Для церемонии выбрали церковь святого Франциска Ассизского, чей неф торцом своим выходил прямо на главную площадь. Там сейчас была маман и готовила угощения для гостей – а гостей было ни много, ни мало – триста человек, да все сословья дворянского. Из раскрытых главных дверей доносились звуки органа – иерей готовил торжественную литургию.
В будуаре же сидела в окружении двух модисток Катюша – перетянутая корсетом, в облачно-невесомом одеянии. Но не было искры в глазах той, кто через несколько часов станет баронессой де Гольц, владелицей Саксонских наделов. Не было в них и гнева. Не было страдания. Не было там Катерины, девочки, что заливисто смеялась и прыгала на коньках обороты…
Кукла сидела. Кукла с безжизненным взором и безразличным сердцем. Кукла досталась де Гольцу в наследство. Будет она пороть спины и хохотать на балах пышных перед курфюрстами.

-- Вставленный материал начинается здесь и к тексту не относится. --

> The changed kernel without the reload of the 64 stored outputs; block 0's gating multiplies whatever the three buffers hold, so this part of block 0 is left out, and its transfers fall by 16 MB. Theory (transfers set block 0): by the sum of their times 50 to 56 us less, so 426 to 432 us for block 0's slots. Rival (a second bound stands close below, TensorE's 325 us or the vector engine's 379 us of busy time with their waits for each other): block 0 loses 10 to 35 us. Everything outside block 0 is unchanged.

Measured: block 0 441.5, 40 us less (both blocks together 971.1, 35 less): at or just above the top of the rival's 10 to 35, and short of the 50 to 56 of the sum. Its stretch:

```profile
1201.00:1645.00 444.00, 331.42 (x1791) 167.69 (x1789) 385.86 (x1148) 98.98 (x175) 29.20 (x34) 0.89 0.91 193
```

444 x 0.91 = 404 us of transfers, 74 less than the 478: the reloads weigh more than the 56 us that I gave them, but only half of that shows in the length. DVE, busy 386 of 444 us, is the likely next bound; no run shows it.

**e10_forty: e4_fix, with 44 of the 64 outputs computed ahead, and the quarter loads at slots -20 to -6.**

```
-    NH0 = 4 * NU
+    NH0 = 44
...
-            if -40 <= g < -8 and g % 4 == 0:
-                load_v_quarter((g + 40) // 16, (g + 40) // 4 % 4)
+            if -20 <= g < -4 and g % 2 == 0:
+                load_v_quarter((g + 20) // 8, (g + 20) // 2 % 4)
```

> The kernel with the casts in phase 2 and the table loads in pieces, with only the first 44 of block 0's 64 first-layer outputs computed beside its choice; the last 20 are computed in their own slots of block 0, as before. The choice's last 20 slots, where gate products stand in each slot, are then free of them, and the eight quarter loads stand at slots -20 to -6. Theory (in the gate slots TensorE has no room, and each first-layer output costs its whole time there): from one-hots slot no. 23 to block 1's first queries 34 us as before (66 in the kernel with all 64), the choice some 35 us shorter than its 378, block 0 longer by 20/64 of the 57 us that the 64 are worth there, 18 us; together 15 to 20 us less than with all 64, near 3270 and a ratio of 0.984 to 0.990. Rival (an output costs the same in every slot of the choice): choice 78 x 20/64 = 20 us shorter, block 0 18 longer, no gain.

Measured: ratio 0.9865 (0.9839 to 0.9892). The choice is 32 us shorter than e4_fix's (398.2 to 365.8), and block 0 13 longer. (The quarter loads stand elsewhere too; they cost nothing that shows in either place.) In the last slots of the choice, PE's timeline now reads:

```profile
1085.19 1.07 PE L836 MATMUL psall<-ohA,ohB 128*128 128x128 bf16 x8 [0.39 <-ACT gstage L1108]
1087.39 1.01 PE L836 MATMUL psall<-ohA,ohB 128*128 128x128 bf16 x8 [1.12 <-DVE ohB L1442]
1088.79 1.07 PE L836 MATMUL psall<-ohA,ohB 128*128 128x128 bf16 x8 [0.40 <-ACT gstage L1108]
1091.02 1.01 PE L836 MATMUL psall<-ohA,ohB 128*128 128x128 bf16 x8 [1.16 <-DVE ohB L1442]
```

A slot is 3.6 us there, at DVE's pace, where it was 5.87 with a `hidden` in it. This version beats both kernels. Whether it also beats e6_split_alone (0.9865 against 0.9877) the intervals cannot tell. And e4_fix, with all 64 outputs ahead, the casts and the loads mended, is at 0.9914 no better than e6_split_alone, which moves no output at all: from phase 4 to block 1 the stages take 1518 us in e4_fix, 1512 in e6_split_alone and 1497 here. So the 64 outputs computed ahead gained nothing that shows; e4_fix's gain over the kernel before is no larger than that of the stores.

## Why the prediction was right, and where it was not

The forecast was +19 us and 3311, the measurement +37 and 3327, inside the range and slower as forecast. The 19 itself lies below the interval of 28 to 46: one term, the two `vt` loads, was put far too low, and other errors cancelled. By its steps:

И вот – со стороны Григорьевского моста видна тянущаяся жирной чёрной змеёй процессия. Чуть ближе – и видна русская тройка с каретою черной, на солнце блистающей. За нею – стяги и штандарты армейские с крестами да змеиными языками-флажками. Гольц едет, жених ненаглядный армановский.
Но что это? По улице Марьяновке, что к площади притекает, едет другая процессия. Маман непонимающе смотрит вдаль, потом раздражённо выхватывает у девки бумагу с приглашёнными, смотрит туда, потом сызнова на процессию. Незвано приехали ли? Не знаю таких. По виду – не ростовщики какие-то. Вон карета какова. Да не одна.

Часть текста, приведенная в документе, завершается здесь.